True global error maps for SMAP, SMOS, and ASCAT soil moisture data based on machine learning and triple collocation analysis

Abstract

Quantifying the accuracy of the satellite-based soil moisture (SM) data is important for a number of key applications, such as: combining satellite-basedSM products for long-term SM analyses, assimilating SM data into land surface models, and providing quality flags to mask bad quality SM data. A range of statistical methods have been proposed to estimate error statistics for large-scale SM datasets including the: instrumental variable (IV) method, triple collocation analysis (TCA), and quadruple collocation analysis (QCDA). While requiring only two input products, the IV method also imposes an additional assumption that one input product possesses serially uncorrelated errors -thus limiting its scope compared to TC. Likewise, QCDA requires four independent SM data products that are difficult to obtain and may not always be available for analysis. Nonetheless, TCA-based methods still cannot provide truly global error maps for satellite SM products due to the limited number of independent SM products and difficulties with baseline TCA assumptions.

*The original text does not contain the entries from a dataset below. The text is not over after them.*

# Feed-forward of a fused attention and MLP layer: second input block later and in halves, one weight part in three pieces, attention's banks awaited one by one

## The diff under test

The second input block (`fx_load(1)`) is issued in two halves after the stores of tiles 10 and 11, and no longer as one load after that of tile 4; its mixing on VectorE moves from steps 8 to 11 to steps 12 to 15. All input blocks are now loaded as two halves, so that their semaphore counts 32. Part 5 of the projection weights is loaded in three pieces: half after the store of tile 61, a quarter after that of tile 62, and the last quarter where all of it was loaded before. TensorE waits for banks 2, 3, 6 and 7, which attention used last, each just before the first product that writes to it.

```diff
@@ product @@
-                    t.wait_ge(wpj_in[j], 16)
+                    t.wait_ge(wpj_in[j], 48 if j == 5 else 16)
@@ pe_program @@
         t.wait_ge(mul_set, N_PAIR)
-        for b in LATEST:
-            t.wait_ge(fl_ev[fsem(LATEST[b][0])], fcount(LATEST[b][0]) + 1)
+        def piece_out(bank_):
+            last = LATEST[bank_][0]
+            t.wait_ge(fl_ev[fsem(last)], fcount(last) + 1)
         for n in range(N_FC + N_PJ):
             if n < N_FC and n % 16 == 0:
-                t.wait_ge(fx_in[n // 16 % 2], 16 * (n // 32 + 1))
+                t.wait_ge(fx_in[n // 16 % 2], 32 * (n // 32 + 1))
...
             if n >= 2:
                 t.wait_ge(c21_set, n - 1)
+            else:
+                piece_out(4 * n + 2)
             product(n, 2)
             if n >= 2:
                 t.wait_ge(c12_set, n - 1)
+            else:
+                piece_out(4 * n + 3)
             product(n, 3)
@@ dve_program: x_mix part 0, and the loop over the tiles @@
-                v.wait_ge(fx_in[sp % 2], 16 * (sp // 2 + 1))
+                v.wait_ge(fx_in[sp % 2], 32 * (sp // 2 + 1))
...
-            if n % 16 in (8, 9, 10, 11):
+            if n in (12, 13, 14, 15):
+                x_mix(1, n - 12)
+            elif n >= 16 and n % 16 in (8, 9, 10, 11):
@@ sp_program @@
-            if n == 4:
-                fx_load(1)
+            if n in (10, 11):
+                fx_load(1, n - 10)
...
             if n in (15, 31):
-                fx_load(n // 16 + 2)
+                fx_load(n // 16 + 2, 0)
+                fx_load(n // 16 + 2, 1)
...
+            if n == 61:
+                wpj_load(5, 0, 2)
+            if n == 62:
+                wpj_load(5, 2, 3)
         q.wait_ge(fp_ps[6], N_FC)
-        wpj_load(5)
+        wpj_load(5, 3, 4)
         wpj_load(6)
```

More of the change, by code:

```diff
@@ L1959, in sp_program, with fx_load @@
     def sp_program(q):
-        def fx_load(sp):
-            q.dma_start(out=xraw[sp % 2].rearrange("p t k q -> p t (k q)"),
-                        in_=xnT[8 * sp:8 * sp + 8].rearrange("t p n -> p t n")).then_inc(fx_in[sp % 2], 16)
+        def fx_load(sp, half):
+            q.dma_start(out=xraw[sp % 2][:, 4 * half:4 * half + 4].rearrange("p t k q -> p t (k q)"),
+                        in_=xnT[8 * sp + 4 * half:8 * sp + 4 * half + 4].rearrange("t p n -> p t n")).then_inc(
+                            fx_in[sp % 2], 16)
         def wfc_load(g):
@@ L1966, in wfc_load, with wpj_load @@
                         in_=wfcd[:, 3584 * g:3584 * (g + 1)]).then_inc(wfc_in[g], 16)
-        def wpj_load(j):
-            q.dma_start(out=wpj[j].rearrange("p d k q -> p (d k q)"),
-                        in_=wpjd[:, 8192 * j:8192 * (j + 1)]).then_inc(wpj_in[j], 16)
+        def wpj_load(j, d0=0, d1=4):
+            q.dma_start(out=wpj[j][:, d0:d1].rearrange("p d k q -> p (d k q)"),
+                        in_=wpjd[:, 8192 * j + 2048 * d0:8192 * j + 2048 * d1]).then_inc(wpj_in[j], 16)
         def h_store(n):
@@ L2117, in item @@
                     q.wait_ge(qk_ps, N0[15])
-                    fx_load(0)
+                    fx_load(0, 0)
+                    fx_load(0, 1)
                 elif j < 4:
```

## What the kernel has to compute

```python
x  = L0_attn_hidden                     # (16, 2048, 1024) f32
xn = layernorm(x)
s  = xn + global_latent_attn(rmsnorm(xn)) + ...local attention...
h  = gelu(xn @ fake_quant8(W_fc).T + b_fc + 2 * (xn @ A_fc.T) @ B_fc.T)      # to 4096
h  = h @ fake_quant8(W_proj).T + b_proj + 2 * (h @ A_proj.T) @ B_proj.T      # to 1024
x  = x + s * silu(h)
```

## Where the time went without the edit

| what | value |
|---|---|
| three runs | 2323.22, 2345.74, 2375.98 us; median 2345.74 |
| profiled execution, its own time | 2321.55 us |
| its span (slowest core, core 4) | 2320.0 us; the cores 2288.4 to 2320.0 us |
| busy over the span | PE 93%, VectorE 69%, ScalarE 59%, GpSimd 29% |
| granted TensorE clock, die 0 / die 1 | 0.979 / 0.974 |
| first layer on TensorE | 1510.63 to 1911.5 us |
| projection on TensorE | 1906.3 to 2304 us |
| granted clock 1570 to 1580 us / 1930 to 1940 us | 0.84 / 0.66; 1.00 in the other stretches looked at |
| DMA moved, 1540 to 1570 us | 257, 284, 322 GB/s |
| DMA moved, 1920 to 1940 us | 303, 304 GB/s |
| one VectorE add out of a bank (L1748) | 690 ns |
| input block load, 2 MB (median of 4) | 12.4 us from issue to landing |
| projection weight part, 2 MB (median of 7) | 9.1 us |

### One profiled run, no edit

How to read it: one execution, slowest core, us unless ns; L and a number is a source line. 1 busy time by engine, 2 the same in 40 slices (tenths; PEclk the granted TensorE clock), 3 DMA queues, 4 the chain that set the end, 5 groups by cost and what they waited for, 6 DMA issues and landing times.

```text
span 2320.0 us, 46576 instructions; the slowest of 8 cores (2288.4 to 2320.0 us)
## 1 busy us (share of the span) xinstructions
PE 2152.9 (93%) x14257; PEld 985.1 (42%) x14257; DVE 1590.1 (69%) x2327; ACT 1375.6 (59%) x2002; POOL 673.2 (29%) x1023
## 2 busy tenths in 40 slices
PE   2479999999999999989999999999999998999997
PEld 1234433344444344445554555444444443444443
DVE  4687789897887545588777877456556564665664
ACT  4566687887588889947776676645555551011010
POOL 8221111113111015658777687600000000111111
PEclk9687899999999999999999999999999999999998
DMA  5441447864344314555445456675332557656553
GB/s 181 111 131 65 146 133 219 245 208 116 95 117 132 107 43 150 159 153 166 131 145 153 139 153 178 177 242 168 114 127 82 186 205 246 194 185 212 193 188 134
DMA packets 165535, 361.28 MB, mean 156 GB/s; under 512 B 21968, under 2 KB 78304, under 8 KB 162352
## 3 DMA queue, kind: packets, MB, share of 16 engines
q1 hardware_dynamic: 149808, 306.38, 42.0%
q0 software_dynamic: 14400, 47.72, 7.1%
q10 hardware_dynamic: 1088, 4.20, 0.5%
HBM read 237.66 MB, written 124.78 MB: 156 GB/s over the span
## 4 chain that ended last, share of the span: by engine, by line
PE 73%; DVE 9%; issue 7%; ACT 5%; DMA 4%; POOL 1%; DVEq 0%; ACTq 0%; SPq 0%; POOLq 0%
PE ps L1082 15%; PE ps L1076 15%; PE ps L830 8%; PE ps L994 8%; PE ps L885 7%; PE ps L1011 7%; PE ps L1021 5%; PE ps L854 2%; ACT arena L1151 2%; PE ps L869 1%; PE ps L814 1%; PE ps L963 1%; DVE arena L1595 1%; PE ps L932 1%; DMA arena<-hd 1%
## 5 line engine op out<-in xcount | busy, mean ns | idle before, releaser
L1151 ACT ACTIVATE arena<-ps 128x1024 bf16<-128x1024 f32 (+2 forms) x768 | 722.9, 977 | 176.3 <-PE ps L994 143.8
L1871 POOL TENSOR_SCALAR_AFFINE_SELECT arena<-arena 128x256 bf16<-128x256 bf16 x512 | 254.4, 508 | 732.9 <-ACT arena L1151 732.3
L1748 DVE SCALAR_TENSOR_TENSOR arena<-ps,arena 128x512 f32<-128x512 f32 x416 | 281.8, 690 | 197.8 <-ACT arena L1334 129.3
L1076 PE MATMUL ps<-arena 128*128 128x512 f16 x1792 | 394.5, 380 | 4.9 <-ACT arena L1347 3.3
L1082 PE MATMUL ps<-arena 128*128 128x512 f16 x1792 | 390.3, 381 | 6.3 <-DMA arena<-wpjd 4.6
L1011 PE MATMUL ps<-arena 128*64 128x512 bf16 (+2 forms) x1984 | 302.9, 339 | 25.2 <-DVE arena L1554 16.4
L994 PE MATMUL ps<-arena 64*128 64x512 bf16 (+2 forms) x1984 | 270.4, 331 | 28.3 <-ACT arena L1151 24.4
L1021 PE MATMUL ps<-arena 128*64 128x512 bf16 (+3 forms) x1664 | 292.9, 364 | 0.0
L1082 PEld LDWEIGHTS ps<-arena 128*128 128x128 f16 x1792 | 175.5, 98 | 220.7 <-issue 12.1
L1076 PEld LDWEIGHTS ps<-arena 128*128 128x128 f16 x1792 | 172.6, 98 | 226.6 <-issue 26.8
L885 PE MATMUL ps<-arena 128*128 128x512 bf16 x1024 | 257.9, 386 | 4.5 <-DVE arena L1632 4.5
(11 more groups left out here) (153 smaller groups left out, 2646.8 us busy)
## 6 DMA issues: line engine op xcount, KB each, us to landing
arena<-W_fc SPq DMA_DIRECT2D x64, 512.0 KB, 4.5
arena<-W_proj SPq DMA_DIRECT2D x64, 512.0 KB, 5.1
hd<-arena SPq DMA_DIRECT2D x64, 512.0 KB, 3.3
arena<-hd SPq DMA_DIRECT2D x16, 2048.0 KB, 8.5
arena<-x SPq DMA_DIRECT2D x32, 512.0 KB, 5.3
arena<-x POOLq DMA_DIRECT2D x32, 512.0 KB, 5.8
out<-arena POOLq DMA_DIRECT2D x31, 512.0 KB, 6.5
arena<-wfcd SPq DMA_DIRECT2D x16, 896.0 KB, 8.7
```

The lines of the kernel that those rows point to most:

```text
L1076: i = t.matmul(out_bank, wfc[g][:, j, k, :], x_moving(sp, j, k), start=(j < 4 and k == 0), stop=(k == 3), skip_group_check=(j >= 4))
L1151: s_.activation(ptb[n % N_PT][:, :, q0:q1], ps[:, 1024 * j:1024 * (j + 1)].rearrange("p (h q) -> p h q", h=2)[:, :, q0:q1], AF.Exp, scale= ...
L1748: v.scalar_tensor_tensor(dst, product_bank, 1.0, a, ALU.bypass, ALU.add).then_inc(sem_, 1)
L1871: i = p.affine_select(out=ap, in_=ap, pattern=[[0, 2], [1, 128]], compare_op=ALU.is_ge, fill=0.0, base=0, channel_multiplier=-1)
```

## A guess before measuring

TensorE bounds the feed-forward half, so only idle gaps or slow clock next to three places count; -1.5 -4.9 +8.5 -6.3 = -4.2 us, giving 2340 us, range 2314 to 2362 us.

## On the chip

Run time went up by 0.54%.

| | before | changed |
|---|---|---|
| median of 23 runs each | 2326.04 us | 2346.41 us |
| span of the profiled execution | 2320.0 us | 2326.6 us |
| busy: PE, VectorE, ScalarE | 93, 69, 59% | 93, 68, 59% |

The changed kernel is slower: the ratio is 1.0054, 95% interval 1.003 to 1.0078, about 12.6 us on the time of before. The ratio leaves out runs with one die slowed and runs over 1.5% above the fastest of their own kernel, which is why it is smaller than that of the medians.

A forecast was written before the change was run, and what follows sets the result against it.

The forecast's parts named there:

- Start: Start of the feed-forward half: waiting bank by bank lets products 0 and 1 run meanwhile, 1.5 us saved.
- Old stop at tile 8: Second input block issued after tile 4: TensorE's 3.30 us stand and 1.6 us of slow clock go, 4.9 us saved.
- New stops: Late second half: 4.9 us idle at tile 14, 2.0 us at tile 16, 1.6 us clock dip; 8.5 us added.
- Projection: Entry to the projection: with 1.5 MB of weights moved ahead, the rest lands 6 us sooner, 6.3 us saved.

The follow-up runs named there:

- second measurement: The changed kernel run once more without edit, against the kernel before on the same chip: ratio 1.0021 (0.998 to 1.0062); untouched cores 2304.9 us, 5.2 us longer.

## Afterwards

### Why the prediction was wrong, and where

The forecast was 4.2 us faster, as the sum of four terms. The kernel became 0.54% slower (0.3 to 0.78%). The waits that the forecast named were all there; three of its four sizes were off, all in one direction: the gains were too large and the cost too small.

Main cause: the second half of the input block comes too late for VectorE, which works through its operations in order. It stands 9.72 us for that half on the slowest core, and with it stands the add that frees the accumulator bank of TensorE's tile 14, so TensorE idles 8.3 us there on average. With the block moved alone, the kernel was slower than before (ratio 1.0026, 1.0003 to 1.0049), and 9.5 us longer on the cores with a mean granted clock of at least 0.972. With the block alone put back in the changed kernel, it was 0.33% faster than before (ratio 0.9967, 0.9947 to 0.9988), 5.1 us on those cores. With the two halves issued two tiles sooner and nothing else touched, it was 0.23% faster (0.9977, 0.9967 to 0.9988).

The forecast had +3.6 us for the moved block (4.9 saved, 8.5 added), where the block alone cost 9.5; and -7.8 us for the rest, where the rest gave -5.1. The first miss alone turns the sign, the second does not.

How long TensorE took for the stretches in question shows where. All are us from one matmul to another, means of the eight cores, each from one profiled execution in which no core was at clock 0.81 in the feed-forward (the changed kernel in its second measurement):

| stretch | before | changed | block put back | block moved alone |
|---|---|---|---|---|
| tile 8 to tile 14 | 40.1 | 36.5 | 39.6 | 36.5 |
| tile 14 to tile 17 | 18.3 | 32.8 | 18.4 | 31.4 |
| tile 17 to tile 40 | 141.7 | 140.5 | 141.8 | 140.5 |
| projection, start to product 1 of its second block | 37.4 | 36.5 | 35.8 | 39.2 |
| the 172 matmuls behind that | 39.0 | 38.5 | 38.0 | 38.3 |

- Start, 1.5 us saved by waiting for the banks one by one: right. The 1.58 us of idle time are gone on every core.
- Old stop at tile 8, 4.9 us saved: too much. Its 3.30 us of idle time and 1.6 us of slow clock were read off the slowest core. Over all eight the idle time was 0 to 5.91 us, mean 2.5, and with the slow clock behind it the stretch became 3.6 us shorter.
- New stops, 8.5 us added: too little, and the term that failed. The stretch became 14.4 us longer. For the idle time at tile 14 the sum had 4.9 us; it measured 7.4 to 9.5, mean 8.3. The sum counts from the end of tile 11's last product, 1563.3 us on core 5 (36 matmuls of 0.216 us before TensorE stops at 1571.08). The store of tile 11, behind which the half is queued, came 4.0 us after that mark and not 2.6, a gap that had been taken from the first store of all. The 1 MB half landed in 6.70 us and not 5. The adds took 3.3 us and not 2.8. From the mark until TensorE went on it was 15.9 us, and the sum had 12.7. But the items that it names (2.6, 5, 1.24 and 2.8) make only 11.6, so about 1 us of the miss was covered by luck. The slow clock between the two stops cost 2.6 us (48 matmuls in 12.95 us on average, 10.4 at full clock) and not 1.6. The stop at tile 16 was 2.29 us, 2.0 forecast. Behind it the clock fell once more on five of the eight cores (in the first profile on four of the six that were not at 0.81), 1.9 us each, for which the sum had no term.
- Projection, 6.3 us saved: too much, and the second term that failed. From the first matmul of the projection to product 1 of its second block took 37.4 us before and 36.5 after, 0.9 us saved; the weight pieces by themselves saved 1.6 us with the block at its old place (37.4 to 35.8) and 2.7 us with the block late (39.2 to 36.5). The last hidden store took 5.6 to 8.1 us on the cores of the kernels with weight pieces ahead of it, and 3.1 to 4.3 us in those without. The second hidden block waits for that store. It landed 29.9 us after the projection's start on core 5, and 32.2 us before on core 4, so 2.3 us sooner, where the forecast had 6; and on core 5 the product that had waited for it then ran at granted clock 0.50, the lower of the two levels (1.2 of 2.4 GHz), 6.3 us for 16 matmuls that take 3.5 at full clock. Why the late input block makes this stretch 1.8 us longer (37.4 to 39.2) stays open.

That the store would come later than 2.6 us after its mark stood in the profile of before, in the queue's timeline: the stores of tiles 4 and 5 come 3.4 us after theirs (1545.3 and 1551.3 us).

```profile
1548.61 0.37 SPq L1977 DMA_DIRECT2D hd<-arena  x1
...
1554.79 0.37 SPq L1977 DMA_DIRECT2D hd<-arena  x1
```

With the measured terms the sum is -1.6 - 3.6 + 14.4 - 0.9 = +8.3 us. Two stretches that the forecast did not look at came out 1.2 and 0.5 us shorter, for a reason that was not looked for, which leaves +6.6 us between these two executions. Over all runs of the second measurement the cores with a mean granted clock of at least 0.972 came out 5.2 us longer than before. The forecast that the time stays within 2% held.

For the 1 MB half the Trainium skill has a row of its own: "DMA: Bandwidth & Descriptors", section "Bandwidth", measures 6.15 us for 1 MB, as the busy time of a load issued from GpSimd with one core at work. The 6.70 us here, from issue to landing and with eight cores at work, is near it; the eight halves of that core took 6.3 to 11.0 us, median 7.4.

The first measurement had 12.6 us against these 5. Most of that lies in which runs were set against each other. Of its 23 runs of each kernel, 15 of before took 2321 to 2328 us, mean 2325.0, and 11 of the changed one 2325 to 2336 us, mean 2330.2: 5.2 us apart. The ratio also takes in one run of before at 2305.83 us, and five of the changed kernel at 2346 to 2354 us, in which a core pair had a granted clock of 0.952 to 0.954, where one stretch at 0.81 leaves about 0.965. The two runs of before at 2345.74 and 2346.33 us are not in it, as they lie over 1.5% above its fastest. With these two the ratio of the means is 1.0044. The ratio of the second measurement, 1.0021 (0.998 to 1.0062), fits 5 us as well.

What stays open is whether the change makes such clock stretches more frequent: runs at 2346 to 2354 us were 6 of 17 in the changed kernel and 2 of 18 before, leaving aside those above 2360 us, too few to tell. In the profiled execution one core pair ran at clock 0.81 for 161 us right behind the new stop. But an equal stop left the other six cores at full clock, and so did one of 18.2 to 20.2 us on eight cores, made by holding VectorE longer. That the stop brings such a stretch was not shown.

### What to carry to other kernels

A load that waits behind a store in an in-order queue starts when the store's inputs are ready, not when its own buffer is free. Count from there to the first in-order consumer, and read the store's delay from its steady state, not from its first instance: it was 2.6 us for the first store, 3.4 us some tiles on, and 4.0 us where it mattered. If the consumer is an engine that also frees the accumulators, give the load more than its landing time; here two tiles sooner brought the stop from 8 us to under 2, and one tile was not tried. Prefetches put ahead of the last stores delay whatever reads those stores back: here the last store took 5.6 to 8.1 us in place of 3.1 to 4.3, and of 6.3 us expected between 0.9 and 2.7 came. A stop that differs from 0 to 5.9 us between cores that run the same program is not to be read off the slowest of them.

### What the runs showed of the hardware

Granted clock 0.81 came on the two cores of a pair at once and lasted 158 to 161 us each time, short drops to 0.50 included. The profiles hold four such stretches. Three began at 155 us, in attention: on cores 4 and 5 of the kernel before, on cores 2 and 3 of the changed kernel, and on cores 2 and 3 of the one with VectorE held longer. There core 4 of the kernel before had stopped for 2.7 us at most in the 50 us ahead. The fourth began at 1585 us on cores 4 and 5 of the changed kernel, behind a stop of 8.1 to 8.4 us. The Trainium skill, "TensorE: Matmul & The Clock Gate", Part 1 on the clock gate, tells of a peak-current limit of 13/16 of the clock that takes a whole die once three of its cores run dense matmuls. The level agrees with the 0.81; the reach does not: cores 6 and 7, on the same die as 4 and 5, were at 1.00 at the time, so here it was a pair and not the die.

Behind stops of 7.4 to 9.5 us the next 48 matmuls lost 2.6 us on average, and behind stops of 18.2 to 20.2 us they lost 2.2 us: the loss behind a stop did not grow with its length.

Moreover, temporal sampling requirements for TCA are often impractical because of low SM retrieval skill in forested and arid areas - as well as in regions prone to radio frequency interference.Here, we seek to fill significant spatial gaps in TCA results using machine learning (ML) and therefore provide spatially complete error maps for the satellite-based SM data products derived from the Soil Moisture Active Passive (SMAP), Soil Moisture and Ocean Salinity (SMOS), and Advanced Scatterometer (ASCAT) systems. Furthermore, we use SHapley Additive exPlanations (SHAP) values, a model-agnostic technique for interpreting ML models, to examine the impact of various environmental conditions on the quality of satellite-based SM retrievals.Globally, and across all three products, 72.0% of missing error information in a TCA-based analysis, due to either the lack of valid data or the inability of TCA to provide reliable results, can be reconstructed from the ensemble prediction mean of the ML models. Overall, we found that 22.7% (a.m.) and 34.2% (p.m.) of the Earth'sSM dynamics (between 60 degrees S to 60 degrees N) have not been investigated properly across all three satellite missions.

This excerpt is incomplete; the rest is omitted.